Gemini 2.5 Flash (ADK agent)
Gemini 2.5 Flash Native Audio Preview (Live API voice)
Gemini Embedding 2 (SOTA multimodal embeddings, released March 2026, up to 3,072D)
Google ADK >= 1.0
Google Cloud Run
Vertex AI Vector Search
React 18 + React Three Fiber + Three.js
FastAPI + Python 3.11
Zustand + WebSocket
KaTeX

Architecture Diagram

Uploaded to DevPost Image Gallery / File Upload as architecture-diagram.png Also in repository at docs/architecture-diagram.png

Automated Cloud Deployment

Bonus Points: Automating Cloud Deployment

Deployment is fully automated via a single shell script: infra/cloudrun/deploy.sh

This script handles Cloud Build image creation, Artifact Registry push, and Cloud Run service deployment with all environment variables, resource limits, and session affinity configured.
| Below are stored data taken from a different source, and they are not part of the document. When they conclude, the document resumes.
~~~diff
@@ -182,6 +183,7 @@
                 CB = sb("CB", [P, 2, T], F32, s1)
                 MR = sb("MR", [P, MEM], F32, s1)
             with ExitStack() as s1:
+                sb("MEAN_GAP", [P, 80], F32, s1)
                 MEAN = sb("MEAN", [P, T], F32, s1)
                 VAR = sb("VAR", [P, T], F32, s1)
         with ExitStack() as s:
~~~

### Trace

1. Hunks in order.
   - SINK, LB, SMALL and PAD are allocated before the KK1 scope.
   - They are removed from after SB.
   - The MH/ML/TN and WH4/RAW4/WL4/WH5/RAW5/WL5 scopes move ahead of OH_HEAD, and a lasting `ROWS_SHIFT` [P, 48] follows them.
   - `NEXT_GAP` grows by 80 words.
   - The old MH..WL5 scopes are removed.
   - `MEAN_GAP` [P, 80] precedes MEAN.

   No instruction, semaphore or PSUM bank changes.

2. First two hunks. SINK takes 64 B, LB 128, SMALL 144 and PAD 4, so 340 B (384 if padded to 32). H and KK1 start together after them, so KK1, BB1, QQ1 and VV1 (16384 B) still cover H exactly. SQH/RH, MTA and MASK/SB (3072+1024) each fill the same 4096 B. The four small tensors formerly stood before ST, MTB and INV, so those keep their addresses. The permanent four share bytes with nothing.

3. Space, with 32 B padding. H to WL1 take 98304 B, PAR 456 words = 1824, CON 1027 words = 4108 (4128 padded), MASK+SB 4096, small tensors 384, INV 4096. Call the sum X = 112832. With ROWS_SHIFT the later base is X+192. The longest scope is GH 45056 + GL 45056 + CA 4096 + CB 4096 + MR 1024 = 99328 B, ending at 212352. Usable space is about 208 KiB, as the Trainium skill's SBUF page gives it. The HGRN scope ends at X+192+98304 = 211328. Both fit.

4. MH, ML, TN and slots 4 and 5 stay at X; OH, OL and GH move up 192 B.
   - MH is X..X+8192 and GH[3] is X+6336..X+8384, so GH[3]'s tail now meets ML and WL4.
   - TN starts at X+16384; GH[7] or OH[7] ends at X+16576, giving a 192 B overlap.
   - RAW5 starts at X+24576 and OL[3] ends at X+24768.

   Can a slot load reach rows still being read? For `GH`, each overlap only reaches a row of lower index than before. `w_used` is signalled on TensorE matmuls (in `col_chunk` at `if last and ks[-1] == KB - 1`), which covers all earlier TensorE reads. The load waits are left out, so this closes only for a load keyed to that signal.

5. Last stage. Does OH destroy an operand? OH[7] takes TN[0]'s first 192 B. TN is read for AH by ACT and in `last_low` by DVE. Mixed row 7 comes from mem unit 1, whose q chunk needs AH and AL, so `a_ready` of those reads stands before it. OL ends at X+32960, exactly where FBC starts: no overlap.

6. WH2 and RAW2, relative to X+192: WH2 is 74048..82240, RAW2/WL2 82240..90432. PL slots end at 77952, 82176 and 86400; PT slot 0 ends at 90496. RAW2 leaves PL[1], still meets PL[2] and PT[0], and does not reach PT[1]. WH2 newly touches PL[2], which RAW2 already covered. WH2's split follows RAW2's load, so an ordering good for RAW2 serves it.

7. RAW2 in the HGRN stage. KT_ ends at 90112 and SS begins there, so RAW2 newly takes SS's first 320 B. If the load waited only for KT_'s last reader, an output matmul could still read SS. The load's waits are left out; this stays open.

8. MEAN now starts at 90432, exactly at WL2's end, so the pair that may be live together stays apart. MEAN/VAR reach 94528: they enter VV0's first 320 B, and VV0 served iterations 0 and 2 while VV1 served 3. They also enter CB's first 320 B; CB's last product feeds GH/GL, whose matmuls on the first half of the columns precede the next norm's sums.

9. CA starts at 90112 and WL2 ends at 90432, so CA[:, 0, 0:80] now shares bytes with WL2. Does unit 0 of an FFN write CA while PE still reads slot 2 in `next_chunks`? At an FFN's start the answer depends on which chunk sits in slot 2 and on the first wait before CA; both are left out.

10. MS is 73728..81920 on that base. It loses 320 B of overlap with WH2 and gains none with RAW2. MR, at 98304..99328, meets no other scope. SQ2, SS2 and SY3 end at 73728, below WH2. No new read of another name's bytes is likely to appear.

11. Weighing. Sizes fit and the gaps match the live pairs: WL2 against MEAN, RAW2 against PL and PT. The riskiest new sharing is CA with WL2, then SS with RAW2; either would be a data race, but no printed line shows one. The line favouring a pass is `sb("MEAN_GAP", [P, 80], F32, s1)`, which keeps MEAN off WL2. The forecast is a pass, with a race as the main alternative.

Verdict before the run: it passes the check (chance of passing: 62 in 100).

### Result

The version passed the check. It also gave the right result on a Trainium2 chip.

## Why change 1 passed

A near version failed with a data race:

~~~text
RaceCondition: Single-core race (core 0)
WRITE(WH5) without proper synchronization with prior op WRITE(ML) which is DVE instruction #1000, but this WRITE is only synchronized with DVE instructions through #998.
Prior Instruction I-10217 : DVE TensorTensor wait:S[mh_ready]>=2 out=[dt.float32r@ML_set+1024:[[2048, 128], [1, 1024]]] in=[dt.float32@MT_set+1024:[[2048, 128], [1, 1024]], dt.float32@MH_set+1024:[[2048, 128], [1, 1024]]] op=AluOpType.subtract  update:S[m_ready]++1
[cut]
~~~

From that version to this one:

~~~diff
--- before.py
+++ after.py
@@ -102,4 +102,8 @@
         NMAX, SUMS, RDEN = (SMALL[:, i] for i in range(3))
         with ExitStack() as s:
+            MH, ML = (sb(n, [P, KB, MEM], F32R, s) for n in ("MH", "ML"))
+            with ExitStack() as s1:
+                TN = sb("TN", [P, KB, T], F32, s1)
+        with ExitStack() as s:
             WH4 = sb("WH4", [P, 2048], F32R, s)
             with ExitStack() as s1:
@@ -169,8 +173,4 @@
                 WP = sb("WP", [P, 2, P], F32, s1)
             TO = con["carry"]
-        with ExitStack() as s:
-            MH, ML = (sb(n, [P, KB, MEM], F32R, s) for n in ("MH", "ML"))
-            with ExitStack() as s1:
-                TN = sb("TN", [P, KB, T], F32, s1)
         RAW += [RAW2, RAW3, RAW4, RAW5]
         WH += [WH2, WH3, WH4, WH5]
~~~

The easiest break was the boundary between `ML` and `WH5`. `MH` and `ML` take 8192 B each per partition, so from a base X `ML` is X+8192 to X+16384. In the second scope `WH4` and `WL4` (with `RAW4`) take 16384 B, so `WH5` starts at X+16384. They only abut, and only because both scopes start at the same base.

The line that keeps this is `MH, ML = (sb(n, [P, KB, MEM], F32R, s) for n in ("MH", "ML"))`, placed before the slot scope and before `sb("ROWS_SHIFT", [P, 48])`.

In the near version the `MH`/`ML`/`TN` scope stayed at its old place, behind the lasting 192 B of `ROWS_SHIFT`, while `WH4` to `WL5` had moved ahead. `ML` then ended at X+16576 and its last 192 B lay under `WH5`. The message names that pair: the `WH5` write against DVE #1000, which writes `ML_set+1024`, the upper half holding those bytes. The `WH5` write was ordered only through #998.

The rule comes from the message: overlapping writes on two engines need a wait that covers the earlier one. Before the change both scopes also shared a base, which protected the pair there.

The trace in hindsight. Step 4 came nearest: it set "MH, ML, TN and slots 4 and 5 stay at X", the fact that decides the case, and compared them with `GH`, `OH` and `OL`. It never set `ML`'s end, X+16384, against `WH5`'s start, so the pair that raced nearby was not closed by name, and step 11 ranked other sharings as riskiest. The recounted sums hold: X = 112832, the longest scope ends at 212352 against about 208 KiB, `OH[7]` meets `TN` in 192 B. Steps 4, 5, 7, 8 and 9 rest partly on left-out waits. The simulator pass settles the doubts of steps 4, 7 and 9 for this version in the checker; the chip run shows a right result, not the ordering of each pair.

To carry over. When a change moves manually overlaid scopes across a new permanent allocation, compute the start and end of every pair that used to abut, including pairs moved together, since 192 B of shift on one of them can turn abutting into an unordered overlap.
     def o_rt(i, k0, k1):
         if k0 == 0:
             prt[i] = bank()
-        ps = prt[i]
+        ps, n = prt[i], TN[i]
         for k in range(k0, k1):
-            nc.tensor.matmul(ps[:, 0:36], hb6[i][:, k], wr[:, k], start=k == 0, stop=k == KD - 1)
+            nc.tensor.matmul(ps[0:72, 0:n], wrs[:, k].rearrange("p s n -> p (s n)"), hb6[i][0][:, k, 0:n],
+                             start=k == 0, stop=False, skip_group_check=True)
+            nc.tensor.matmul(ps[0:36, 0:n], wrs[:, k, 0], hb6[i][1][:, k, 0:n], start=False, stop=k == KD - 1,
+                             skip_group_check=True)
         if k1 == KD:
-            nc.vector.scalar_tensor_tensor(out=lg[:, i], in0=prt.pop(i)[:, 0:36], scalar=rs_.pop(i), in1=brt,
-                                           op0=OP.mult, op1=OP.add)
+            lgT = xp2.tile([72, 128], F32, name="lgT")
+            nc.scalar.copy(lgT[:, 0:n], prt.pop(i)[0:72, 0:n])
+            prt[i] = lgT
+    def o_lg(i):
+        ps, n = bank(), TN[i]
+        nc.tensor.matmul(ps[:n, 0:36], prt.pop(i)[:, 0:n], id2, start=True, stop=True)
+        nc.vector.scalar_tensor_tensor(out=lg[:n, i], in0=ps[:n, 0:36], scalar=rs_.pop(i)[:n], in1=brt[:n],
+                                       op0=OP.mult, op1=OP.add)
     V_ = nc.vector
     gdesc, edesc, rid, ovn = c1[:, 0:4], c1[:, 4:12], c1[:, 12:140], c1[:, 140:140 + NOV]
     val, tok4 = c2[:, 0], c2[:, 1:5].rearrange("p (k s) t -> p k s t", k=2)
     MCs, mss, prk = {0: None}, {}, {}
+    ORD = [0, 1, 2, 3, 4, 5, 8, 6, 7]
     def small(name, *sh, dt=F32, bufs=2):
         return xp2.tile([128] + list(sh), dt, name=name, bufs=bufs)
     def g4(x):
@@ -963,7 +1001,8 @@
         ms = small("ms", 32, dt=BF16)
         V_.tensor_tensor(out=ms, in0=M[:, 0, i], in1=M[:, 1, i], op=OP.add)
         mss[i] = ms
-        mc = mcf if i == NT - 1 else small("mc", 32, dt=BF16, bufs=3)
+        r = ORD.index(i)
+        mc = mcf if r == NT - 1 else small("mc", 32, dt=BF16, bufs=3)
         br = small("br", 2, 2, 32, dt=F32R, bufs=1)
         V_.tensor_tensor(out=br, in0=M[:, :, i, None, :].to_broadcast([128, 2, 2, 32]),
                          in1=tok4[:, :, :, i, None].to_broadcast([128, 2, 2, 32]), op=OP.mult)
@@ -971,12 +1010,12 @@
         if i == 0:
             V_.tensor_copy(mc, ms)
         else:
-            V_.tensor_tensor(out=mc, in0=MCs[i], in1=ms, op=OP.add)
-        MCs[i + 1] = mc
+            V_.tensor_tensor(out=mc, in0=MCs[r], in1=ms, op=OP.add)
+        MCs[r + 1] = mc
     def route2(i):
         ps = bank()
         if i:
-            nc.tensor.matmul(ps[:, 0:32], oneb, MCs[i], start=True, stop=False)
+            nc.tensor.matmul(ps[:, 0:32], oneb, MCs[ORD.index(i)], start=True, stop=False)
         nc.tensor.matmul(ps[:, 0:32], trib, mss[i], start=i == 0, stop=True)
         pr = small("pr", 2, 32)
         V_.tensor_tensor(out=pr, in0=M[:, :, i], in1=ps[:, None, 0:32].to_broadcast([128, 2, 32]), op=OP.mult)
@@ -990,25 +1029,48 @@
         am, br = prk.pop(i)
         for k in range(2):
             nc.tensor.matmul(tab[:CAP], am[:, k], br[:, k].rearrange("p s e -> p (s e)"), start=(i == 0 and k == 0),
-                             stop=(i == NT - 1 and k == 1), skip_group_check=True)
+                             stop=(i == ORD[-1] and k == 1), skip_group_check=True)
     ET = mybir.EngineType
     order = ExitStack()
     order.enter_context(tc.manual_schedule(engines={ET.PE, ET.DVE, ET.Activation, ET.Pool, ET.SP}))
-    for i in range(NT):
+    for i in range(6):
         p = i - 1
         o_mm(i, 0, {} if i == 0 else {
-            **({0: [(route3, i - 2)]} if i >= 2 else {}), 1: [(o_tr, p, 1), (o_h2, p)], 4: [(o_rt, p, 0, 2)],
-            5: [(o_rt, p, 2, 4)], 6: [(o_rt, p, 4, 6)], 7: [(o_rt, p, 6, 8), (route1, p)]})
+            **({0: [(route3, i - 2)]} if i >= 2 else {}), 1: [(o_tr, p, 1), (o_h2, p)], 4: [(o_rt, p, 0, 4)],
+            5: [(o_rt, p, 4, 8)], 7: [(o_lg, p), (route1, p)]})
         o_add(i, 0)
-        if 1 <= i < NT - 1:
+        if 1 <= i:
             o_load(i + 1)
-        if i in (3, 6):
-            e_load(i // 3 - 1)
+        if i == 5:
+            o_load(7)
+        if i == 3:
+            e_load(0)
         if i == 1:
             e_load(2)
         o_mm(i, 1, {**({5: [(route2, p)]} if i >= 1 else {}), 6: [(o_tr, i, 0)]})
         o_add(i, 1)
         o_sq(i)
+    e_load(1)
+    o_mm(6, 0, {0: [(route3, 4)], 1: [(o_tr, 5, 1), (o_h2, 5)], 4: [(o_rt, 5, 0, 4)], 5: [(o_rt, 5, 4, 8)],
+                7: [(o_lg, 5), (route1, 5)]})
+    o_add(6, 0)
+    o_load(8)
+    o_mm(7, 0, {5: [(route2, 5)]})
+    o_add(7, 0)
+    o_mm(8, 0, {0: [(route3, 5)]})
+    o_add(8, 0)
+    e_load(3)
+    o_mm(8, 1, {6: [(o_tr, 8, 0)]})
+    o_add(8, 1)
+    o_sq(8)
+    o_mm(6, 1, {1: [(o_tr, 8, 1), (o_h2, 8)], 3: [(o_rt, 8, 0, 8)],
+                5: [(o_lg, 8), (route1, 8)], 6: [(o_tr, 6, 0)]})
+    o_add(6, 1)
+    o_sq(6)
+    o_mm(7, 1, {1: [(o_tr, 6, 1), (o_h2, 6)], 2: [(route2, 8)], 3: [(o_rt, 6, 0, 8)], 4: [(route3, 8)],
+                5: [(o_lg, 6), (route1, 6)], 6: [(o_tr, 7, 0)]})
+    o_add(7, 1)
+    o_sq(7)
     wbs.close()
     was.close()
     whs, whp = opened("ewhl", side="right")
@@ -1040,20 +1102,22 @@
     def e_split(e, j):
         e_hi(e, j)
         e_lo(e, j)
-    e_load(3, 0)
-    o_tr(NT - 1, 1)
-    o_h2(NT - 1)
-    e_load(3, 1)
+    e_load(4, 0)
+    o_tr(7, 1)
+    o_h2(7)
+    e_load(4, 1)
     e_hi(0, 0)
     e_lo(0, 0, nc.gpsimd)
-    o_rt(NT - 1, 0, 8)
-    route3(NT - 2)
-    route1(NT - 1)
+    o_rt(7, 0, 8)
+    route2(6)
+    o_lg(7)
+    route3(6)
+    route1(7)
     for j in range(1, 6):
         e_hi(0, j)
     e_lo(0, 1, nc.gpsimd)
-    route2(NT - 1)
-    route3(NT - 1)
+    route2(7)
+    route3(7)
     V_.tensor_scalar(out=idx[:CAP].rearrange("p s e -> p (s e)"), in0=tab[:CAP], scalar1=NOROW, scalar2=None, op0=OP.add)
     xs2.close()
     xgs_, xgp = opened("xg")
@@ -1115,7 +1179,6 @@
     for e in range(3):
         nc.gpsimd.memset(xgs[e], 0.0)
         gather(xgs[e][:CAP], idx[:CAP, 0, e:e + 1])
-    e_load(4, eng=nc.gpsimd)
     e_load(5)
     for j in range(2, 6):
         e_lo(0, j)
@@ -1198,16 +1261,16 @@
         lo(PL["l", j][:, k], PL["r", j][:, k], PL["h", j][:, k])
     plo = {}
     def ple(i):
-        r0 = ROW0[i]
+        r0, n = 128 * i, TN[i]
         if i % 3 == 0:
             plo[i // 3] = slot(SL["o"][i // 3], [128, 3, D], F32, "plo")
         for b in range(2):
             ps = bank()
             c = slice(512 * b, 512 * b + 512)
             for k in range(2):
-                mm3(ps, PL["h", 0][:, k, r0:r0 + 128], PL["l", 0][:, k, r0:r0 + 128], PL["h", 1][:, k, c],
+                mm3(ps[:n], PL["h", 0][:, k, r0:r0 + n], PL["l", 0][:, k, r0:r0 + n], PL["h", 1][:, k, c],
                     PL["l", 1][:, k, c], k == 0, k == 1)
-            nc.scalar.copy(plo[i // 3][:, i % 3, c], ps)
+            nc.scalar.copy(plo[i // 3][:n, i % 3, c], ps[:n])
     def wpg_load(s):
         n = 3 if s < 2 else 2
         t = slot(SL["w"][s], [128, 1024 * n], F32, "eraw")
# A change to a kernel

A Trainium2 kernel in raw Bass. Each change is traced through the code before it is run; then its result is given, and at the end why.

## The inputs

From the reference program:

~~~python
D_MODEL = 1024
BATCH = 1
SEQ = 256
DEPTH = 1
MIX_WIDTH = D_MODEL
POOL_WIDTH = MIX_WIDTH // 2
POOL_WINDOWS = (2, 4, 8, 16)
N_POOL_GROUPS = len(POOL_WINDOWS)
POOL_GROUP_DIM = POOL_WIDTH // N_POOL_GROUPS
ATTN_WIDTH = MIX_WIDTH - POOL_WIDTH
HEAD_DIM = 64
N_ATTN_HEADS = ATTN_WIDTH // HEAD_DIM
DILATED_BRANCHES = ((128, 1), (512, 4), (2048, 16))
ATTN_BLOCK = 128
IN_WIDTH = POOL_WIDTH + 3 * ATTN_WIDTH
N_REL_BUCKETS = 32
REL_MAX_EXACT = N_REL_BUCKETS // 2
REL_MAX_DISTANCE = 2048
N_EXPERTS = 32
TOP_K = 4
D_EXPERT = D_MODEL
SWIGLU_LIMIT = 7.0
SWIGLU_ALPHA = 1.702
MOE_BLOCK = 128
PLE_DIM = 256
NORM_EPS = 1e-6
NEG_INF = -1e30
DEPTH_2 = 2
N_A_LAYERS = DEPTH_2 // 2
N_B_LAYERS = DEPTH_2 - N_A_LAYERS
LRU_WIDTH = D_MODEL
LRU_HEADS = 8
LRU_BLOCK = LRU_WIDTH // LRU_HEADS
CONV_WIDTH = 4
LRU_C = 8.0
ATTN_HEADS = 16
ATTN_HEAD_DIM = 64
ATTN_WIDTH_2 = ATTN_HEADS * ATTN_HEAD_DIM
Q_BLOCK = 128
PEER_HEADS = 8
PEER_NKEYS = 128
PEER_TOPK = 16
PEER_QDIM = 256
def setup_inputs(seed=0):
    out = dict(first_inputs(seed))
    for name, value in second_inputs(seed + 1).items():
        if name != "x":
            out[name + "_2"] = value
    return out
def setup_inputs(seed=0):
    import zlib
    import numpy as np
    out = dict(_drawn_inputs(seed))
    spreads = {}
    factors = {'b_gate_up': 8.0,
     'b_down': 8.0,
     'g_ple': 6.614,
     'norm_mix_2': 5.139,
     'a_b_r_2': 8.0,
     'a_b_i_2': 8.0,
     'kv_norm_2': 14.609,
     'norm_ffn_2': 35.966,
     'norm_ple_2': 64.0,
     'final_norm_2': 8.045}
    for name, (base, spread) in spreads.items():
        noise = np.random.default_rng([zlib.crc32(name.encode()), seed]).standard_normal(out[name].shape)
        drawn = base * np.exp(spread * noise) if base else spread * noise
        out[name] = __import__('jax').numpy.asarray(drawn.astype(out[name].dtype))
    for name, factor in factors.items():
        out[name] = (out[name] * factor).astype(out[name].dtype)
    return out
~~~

One command:
export GOOGLE_API_KEY="your-key"
bash infra/cloudrun/deploy.sh YOUR_PROJECT_ID us-central1

Reproducible Testing

See the Reproducible Testing section in README.md for a 10-step verification procedure covering all core features: atlas seeding, 3D visualization, memory injection, semantic search, memory editing, trajectory detection, agent self-diagnosis, voice control, timeline replay, and math tutorial.